Ces trois êtres que tout sépare vont se rencontrer autour d'une histoire tragique remontant à 20 ans : l'assassinat d'une jeune tchétchène, Nura.
Mes impressions
Encore une fois, grâce à un événement créé par des blogueurs littéraires, j'ai déniché un roman fascinant, déroutant, terrible. Ce dernier s'avère un récit choral où des voix à des époques différentes plongent l'instance lectrice dans une histoire de crimes de guerre bien souvent oubliés. Les répercussions sont absentes et les coupables reçoivent des médailles d'honneur. Ainsi, une jeune géorgienne qui rêvait d'ailleurs, de liberté, meurt en raison de la violence qu'elle a subie à l'âge de dix-huit ans. Les soldats russes ont posé à son égard des gestes effroyables, innommables lors de la guerre en Tchétchénie en 1995. C'est la guerre et qui se préoccupe du sort d'une jeune paysanne? La nature, car elle est témoin des atrocités humaines.
«Le fleuve allait-il tolérer un tel bain de sang sur ses rives? Et les gros oiseaux inconnus allaient-ils fondre du ciel d'un même mouvement en voyant la mort parader sous leurs yeux? Les montagnes allaient-elles s'effondrer, les unes après les autres, dans un vacarme de tous les diables, assourdissant et désespéré? Quels vestiges cette nuit laisserait-elle derrière elle? Un glissement de terrain qui se dessinerait sur les cartes comme une tache noire? (p. 374)

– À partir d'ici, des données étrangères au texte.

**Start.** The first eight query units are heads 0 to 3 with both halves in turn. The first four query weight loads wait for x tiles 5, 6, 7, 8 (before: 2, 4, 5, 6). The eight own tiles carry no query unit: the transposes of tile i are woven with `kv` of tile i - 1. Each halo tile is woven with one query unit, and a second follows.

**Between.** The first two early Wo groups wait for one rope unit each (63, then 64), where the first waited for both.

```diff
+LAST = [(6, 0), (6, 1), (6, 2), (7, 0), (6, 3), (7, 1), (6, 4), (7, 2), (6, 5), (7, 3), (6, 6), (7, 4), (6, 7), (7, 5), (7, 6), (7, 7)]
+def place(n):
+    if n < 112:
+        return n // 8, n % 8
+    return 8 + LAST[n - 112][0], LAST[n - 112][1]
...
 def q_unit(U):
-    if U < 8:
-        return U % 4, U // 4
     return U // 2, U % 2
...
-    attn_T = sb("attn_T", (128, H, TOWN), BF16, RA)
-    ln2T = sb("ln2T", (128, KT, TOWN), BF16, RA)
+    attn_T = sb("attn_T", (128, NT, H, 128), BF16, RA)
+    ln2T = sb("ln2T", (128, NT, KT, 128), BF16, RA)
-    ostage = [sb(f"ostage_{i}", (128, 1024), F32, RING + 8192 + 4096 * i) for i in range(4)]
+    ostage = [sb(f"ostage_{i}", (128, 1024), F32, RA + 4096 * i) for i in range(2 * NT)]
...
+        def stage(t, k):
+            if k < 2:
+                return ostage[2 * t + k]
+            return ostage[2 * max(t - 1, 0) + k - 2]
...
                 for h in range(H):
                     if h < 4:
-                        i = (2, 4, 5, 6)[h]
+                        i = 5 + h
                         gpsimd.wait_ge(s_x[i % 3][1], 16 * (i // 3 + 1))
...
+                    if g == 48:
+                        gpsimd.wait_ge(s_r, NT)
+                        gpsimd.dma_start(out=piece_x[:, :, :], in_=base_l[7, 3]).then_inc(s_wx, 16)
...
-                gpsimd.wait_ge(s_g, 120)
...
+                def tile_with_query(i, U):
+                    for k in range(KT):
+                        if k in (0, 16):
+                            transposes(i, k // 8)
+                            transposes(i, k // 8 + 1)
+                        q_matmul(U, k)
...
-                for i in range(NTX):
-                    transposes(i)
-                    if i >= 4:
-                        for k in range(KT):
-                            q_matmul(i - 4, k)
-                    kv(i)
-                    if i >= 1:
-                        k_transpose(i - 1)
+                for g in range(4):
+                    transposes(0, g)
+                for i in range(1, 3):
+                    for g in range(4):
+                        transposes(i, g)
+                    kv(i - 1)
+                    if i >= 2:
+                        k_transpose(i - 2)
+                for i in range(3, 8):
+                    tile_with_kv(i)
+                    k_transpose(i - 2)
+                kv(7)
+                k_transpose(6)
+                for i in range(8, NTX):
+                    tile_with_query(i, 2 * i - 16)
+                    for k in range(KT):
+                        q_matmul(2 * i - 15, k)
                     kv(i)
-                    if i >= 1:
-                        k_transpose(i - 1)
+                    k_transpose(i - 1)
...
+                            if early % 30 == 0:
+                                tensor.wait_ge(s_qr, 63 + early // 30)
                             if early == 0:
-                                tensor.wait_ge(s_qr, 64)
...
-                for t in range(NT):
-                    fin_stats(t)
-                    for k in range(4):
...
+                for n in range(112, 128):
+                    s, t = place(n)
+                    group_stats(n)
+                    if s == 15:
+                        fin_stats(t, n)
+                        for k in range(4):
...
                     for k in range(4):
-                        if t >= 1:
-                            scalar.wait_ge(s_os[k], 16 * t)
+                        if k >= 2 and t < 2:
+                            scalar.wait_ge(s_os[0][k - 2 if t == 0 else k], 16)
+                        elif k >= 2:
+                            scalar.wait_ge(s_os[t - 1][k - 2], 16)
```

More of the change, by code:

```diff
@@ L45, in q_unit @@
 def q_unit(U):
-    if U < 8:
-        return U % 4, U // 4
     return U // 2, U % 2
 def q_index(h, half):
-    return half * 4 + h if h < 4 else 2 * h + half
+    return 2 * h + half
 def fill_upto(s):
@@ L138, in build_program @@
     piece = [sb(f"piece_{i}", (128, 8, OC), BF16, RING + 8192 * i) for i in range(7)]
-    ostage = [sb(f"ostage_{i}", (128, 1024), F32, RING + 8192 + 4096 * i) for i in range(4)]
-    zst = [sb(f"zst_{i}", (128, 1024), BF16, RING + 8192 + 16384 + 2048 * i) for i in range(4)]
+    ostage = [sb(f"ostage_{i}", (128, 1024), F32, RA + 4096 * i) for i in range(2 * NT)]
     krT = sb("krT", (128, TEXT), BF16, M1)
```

L'autrice maîtrise son histoire et ses personnages. Rien n'est laissé au hasard. En lisant, je me disais que je ne pouvais que souligner l'intelligence de la structure récit. Je pensais également que l'autrice avait dû consulter beaucoup de documents pour rédiger une telle histoire et que je trouvais remarquable la façon dont elle avait développé ses personnages. Je me parlais et je me disais à quel point je ressentais une admiration pour cette autrice. Ce livre est tout simplement enlevant.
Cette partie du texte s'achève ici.